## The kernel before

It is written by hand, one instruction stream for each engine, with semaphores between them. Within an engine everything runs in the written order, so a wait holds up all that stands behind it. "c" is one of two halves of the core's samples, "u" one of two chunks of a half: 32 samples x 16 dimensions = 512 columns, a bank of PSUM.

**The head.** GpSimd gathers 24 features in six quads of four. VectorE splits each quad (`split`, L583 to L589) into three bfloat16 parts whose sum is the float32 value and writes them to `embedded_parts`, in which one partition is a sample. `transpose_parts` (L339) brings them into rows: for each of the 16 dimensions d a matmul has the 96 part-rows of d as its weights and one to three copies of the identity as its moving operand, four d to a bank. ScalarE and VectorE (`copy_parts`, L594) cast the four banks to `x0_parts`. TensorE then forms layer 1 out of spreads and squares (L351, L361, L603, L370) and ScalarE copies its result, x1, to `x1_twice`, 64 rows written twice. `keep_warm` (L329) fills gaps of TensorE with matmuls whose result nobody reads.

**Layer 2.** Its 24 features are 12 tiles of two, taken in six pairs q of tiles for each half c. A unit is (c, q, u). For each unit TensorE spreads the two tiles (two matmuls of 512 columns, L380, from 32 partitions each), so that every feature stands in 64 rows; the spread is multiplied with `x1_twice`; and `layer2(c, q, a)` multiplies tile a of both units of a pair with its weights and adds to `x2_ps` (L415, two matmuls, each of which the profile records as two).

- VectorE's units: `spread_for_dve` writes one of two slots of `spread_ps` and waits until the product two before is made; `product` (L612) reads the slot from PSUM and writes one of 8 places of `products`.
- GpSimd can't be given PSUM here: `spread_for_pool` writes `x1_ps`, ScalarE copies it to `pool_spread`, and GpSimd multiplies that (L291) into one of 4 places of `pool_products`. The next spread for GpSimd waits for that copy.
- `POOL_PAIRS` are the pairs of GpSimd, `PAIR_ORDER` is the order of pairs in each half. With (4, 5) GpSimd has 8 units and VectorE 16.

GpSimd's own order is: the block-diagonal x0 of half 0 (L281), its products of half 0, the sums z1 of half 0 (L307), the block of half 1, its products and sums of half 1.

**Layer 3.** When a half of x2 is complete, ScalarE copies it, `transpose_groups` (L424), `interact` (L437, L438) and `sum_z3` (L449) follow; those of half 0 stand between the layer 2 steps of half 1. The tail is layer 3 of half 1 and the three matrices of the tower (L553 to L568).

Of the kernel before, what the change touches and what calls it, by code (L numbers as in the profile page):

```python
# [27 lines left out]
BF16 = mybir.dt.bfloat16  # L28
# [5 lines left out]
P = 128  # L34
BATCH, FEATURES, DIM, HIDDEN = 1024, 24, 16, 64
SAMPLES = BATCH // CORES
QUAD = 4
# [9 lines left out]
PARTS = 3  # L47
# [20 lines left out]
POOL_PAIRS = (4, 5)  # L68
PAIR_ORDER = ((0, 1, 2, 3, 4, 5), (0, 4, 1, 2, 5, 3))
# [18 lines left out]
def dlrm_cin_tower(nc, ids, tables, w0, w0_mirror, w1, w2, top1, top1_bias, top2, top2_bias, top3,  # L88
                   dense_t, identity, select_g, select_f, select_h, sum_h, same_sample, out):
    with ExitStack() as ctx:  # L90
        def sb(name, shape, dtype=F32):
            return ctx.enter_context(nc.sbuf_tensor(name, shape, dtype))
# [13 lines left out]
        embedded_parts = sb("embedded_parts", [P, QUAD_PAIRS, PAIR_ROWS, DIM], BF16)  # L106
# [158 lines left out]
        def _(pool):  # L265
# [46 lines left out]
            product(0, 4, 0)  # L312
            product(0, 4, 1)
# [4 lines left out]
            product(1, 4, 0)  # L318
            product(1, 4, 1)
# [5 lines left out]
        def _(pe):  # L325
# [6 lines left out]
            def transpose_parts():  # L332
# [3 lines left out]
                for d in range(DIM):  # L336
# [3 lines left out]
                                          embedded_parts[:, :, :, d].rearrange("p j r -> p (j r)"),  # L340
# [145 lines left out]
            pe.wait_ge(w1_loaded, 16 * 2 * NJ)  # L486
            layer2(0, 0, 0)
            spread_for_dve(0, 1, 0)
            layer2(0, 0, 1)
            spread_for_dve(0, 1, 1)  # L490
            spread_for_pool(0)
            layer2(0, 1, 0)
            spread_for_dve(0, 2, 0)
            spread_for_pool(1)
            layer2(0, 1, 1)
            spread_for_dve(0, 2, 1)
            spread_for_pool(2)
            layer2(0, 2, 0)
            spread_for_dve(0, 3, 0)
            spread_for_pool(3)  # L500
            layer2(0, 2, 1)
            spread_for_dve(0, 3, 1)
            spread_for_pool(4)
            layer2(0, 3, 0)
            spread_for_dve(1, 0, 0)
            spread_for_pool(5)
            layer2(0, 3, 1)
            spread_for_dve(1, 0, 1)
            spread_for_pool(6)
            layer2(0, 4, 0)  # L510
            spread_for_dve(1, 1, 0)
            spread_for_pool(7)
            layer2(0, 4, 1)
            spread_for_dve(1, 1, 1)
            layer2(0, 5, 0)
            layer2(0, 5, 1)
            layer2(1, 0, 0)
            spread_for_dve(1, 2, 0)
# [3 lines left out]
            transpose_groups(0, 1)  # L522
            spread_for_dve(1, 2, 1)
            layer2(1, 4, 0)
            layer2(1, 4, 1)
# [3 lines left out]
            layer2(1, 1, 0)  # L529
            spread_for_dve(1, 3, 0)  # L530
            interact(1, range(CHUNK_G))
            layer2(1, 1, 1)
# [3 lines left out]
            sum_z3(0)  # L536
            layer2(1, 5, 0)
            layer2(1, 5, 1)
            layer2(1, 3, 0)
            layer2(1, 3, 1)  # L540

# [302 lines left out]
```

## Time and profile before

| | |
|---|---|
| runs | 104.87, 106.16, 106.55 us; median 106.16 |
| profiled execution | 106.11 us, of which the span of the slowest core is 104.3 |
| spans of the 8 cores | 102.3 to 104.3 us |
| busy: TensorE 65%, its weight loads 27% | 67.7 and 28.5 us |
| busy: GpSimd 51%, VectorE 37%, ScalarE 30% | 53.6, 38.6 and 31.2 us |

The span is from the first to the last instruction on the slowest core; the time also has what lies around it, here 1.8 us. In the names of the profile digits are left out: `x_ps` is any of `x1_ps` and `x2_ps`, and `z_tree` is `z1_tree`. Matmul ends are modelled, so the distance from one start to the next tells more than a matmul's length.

**********

__WHAT TO WORK ON__.
Return the lines above exactly, keeping every word.

__WRITTEN ANSWER__.
## The kernel before

It is written by hand, one instruction stream for each engine, with semaphores between them. Within an engine everything runs in the written order, so a wait holds up all that stands behind it. "c" is one of two halves of the core's samples, "u" one of two chunks of a half: 32 samples x 16 dimensions = 512 columns, a bank of PSUM.

**The head.** GpSimd gathers 24 features in six quads of four. VectorE splits each quad (`split`, L583 to L589) into three bfloat16 parts whose sum is the float32 value and writes them to `embedded_parts`, in which one partition is a sample. `transpose_parts` (L339) brings them into rows: for each of the 16 dimensions d a matmul has the 96 part-rows of d as its weights and one to three copies of the identity as its moving operand, four d to a bank. ScalarE and VectorE (`copy_parts`, L594) cast the four banks to `x0_parts`. TensorE then forms layer 1 out of spreads and squares (L351, L361, L603, L370) and ScalarE copies its result, x1, to `x1_twice`, 64 rows written twice. `keep_warm` (L329) fills gaps of TensorE with matmuls whose result nobody reads.

**Layer 2.** Its 24 features are 12 tiles of two, taken in six pairs q of tiles for each half c. A unit is (c, q, u). For each unit TensorE spreads the two tiles (two matmuls of 512 columns, L380, from 32 partitions each), so that every feature stands in 64 rows; the spread is multiplied with `x1_twice`; and `layer2(c, q, a)` multiplies tile a of both units of a pair with its weights and adds to `x2_ps` (L415, two matmuls, each of which the profile records as two).

- VectorE's units: `spread_for_dve` writes one of two slots of `spread_ps` and waits until the product two before is made; `product` (L612) reads the slot from PSUM and writes one of 8 places of `products`.
- GpSimd can't be given PSUM here: `spread_for_pool` writes `x1_ps`, ScalarE copies it to `pool_spread`, and GpSimd multiplies that (L291) into one of 4 places of `pool_products`. The next spread for GpSimd waits for that copy.
- `POOL_PAIRS` are the pairs of GpSimd, `PAIR_ORDER` is the order of pairs in each half. With (4, 5) GpSimd has 8 units and VectorE 16.

GpSimd's own order is: the block-diagonal x0 of half 0 (L281), its products of half 0, the sums z1 of half 0 (L307), the block of half 1, its products and sums of half 1.

**Layer 3.** When a half of x2 is complete, ScalarE copies it, `transpose_groups` (L424), `interact` (L437, L438) and `sum_z3` (L449) follow; those of half 0 stand between the layer 2 steps of half 1. The tail is layer 3 of half 1 and the three matrices of the tower (L553 to L568).

Of the kernel before, what the change touches and what calls it, by code (L numbers as in the profile page):

```python
# [27 lines left out]
BF16 = mybir.dt.bfloat16  # L28
# [5 lines left out]
P = 128  # L34
BATCH, FEATURES, DIM, HIDDEN = 1024, 24, 16, 64
SAMPLES = BATCH // CORES
QUAD = 4
# [9 lines left out]
PARTS = 3  # L47
# [20 lines left out]
POOL_PAIRS = (4, 5)  # L68
PAIR_ORDER = ((0, 1, 2, 3, 4, 5), (0, 4, 1, 2, 5, 3))
# [18 lines left out]
def dlrm_cin_tower(nc, ids, tables, w0, w0_mirror, w1, w2, top1, top1_bias, top2, top2_bias, top3,  # L88
                   dense_t, identity, select_g, select_f, select_h, sum_h, same_sample, out):
    with ExitStack() as ctx:  # L90
        def sb(name, shape, dtype=F32):
            return ctx.enter_context(nc.sbuf_tensor(name, shape, dtype))
# [13 lines left out]
        embedded_parts = sb("embedded_parts", [P, QUAD_PAIRS, PAIR_ROWS, DIM], BF16)  # L106
# [158 lines left out]
        def _(pool):  # L265
# [46 lines left out]
            product(0, 4, 0)  # L312
            product(0, 4, 1)
# [4 lines left out]
            product(1, 4, 0)  # L318
            product(1, 4, 1)
# [5 lines left out]
        def _(pe):  # L325
# [6 lines left out]
            def transpose_parts():  # L332
# [3 lines left out]
                for d in range(DIM):  # L336
# [3 lines left out]
                                          embedded_parts[:, :, :, d].rearrange("p j r -> p (j r)"),  # L340
# [145 lines left out]
            pe.wait_ge(w1_loaded, 16 * 2 * NJ)  # L486
            layer2(0, 0, 0)
            spread_for_dve(0, 1, 0)
            layer2(0, 0, 1)
            spread_for_dve(0, 1, 1)  # L490
            spread_for_pool(0)
            layer2(0, 1, 0)
            spread_for_dve(0, 2, 0)
            spread_for_pool(1)
            layer2(0, 1, 1)
            spread_for_dve(0, 2, 1)
            spread_for_pool(2)
            layer2(0, 2, 0)
            spread_for_dve(0, 3, 0)
            spread_for_pool(3)  # L500
            layer2(0, 2, 1)
            spread_for_dve(0, 3, 1)
            spread_for_pool(4)
            layer2(0, 3, 0)
            spread_for_dve(1, 0, 0)
            spread_for_pool(5)
            layer2(0, 3, 1)
            spread_for_dve(1, 0, 1)
            spread_for_pool(6)
            layer2(0, 4, 0)  # L510
            spread_for_dve(1, 1, 0)
            spread_for_pool(7)
            layer2(0, 4, 1)
            spread_for_dve(1, 1, 1)
            layer2(0, 5, 0)
            layer2(0, 5, 1)
            layer2(1, 0, 0)
            spread_for_dve(1, 2, 0)
# [3 lines left out]
            transpose_groups(0, 1)  # L522
            spread_for_dve(1, 2, 1)
            layer2(1, 4, 0)
            layer2(1, 4, 1)
# [3 lines left out]
            layer2(1, 1, 0)  # L529
            spread_for_dve(1, 3, 0)  # L530
            interact(1, range(CHUNK_G))
            layer2(1, 1, 1)
# [3 lines left out]
            sum_z3(0)  # L536
            layer2(1, 5, 0)
            layer2(1, 5, 1)
            layer2(1, 3, 0)
            layer2(1, 3, 1)  # L540

# [302 lines left out]
```

## Time and profile before

| | |
|---|---|
| runs | 104.87, 106.16, 106.55 us; median 106.16 |
| profiled execution | 106.11 us, of which the span of the slowest core is 104.3 |
| spans of the 8 cores | 102.3 to 104.3 us |
| busy: TensorE 65%, its weight loads 27% | 67.7 and 28.5 us |
| busy: GpSimd 51%, VectorE 37%, ScalarE 30% | 53.6, 38.6 and 31.2 us |

The span is from the first to the last instruction on the slowest core; the time also has what lies around it, here 1.8 us. In the names of the profile digits are left out: `x_ps` is any of `x1_ps` and `x2_ps`, and `z_tree` is `z1_tree`. Matmul ends are modelled, so the distance from one start to the next tells more than a matmul's length.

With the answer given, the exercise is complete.